De review, de uitdaging op zich
Als reviewer heb ik bij games altijd te intentie om de verhaallijn helemaal uit te spelen voor ik een review schrijf. Dat lukt niet altijd. Immers, we willen een review doorgaans met een week op kunnen leveren voor jullie en eerlijk waar, publishers verwachten ook vlot de review. Het leven van een reviewer gaat niet altijd over rozen 😉. Bij de release van Death Stranding ging het net even anders. Sony vroeg reviewers de game eerst uit te spelen alvorens de review te plaatsen. De release van de game was op 8 november en je merkt het, wij zijn één van de titels die re review dus niet op 8 november hebben live gezet. Sterker nog, met alle andere reviews die er ook nog voor de feestdagen uit moesten, was het echt even peentjes zweten om uren vrij te maken voor Death Stranding. Maar in deze review lees je dat de game het ook echt allemaal waard was. Wat een ervaring!
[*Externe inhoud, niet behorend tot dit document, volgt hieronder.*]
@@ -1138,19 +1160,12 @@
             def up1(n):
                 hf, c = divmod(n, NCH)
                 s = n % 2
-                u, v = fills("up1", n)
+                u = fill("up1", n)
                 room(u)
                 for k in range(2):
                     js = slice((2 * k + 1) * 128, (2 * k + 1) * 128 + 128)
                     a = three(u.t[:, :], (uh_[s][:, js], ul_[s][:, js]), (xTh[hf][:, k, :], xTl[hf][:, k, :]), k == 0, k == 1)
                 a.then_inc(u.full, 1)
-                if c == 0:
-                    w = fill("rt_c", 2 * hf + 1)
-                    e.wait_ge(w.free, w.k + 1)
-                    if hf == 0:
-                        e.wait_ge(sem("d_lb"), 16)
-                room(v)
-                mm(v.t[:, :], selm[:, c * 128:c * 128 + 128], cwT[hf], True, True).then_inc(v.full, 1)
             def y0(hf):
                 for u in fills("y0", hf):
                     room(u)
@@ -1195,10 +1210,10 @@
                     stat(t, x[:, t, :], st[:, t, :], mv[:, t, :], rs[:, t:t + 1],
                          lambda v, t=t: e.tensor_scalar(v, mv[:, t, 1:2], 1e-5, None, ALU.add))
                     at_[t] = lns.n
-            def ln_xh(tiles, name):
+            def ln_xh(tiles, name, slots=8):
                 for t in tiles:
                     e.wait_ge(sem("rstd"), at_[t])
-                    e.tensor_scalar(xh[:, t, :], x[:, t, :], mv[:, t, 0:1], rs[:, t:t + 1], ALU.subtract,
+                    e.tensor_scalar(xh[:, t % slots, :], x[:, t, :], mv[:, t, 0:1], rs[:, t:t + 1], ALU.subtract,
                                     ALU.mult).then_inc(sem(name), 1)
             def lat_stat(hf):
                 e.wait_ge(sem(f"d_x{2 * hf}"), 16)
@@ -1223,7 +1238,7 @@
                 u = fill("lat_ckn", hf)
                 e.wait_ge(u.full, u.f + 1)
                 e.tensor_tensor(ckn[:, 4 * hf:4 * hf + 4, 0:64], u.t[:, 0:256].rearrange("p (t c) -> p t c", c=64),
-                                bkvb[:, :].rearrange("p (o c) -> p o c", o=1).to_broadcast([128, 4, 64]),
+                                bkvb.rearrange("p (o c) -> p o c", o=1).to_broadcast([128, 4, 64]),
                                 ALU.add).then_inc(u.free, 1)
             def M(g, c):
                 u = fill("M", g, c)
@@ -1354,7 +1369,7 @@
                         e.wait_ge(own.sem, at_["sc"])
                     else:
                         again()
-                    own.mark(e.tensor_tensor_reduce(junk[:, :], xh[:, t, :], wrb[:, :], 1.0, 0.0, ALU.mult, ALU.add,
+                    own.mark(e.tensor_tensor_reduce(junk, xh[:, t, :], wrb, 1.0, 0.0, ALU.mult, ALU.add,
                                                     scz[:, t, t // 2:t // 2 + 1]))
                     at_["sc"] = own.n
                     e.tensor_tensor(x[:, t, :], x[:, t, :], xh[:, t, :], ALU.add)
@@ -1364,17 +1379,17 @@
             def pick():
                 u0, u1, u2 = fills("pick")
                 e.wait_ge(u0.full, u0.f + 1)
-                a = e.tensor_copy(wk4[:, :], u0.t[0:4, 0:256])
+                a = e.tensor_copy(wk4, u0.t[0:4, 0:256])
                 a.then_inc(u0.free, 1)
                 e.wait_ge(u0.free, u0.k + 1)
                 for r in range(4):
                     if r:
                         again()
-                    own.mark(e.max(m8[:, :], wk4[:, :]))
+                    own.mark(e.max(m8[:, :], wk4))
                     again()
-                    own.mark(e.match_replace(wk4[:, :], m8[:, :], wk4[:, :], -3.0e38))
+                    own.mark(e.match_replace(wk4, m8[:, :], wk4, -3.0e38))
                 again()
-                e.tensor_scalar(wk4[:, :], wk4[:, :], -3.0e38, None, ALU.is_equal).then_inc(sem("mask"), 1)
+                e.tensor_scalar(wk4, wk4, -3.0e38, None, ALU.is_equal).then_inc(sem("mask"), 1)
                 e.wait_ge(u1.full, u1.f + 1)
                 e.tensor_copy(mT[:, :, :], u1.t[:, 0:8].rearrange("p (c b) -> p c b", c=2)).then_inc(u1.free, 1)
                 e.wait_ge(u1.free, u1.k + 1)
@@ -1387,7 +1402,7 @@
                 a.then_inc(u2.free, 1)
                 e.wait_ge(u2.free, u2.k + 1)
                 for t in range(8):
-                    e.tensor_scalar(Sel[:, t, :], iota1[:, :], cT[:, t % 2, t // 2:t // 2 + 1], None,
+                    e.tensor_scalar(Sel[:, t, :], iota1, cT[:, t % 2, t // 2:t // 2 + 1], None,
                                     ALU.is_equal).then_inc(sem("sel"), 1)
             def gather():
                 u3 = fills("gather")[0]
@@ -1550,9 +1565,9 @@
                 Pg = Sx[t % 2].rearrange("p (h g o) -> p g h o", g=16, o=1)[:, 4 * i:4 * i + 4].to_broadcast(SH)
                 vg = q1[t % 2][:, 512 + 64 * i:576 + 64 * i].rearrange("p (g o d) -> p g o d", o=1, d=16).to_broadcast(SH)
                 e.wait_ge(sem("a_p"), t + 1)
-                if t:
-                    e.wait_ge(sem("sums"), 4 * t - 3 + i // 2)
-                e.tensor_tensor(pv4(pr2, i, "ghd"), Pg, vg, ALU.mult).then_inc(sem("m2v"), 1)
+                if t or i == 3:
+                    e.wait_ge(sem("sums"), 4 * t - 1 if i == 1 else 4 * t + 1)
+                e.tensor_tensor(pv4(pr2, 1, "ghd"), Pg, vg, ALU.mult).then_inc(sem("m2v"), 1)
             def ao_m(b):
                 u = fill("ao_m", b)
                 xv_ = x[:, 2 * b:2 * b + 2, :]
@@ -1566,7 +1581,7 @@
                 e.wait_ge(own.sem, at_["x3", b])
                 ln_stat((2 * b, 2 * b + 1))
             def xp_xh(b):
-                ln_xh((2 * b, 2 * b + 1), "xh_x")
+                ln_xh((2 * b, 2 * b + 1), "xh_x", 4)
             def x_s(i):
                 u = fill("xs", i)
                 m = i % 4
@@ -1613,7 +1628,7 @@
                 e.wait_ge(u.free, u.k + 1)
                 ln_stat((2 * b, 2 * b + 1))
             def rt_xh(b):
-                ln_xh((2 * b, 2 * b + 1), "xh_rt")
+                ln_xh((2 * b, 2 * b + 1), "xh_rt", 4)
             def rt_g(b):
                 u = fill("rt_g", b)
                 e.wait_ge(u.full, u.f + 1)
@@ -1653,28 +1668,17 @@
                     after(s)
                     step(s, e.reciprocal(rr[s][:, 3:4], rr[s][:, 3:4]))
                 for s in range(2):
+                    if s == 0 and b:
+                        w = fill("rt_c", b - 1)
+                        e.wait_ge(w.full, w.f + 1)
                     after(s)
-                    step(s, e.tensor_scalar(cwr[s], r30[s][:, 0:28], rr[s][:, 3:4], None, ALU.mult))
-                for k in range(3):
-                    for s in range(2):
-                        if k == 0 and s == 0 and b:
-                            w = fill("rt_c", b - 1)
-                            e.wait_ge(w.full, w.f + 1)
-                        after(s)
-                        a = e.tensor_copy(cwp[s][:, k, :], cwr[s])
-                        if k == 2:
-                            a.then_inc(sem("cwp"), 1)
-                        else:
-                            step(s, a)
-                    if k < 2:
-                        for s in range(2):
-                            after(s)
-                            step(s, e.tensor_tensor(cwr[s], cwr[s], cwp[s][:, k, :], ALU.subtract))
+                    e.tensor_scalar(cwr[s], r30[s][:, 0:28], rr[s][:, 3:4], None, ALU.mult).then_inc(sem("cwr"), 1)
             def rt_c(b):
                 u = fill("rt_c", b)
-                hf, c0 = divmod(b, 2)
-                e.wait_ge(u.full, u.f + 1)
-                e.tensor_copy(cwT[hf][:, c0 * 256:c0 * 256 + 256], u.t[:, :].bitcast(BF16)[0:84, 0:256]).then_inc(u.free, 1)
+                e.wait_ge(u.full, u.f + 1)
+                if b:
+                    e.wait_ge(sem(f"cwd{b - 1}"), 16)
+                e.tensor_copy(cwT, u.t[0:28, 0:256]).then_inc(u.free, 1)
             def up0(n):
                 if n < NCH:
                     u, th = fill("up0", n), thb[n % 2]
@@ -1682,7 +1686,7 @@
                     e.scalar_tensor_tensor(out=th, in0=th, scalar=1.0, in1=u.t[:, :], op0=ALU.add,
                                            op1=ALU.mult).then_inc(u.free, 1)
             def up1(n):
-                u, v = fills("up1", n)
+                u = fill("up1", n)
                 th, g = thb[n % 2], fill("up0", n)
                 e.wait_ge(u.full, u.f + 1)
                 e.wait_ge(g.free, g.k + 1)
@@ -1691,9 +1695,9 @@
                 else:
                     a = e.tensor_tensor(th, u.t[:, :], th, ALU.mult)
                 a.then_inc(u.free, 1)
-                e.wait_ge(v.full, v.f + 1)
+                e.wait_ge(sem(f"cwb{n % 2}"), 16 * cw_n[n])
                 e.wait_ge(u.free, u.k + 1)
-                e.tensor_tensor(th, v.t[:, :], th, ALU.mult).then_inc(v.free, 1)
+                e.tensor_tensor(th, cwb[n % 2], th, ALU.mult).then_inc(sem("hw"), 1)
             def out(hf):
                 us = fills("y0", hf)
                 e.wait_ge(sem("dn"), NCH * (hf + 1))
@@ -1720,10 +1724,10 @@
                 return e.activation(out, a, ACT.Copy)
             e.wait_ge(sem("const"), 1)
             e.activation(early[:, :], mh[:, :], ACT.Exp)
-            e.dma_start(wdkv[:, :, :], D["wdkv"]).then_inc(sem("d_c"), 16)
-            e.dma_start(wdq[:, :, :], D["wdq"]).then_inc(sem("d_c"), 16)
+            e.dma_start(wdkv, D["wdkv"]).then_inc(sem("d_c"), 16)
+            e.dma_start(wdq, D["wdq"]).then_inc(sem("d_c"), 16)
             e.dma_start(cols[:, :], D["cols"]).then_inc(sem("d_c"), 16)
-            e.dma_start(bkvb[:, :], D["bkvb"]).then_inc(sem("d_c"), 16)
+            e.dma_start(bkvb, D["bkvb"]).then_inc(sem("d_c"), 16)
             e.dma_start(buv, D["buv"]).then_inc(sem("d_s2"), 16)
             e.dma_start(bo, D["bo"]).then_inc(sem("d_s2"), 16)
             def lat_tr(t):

Hideo Kojima’s open wereld
Wat Quentin Tarantino is voor films, is Hideo Kojima voor games. Je moet van zijn genre houden, maar als je van zijn genre houdt, dan neemt hij je mee in zijn f*cked up little world. In Metal Gear was dat een wereld waar militaire simulatie met een uitdagende AI botste met pure horrorscenario’s. Niet dat overdreven misvormde gedoe van Resident Evil, maar meer op het gebied van het paranormale.
Met het vertrek bij Konami, kon Hideo natuurlijk niet exact hetzelfde gaan doen onder de vleugels van Sony. Daarom kwam hij met de game Death Stranding. Een game die afspeelt in een dystopische wereld, waarbij de hoofdrolspeler wel kan springen (ja, dat was het enige gemis bij Metal Gear).
Na een prachtige intro, plaatst Hideo ons in een wereld die totaal naar de knoppen is. Waar dood en leven elkaar kruizen. Sterker nog, met elkaar in gevecht zijn. Waar de natuur de grootste vijand van de mens is. Want een beetje regen is wel lekker, maar niet als de regen een tijdregen is. Een regen die alles dat het aanraakt, direct laat verouderen. En dan zijn er nog de BT’s (beach things). Wezens die in eerste instantie onzichtbaar zijn. Alsof ze in een totaal andere dimensie leven. Maar die je bij aanraking wel de dood in sleuren.
De mensen die er nog zijn, hebben zich verscholen in steden. Steden die bescherming bieden tegen de regen en tegen de BT’s. De steden in Death Stranding heten KNOTs. Oftewel, knopen. Hier kun je de spullen die je moet bezorgen en onderweg vindt, weer verkopen. Op basis van hoe onbeschadigd ze zijn, krijg je jouw beloning. Bovendien ontstaat zo ook jouw status. Die weer wordt weergegeven met een soort van Likes.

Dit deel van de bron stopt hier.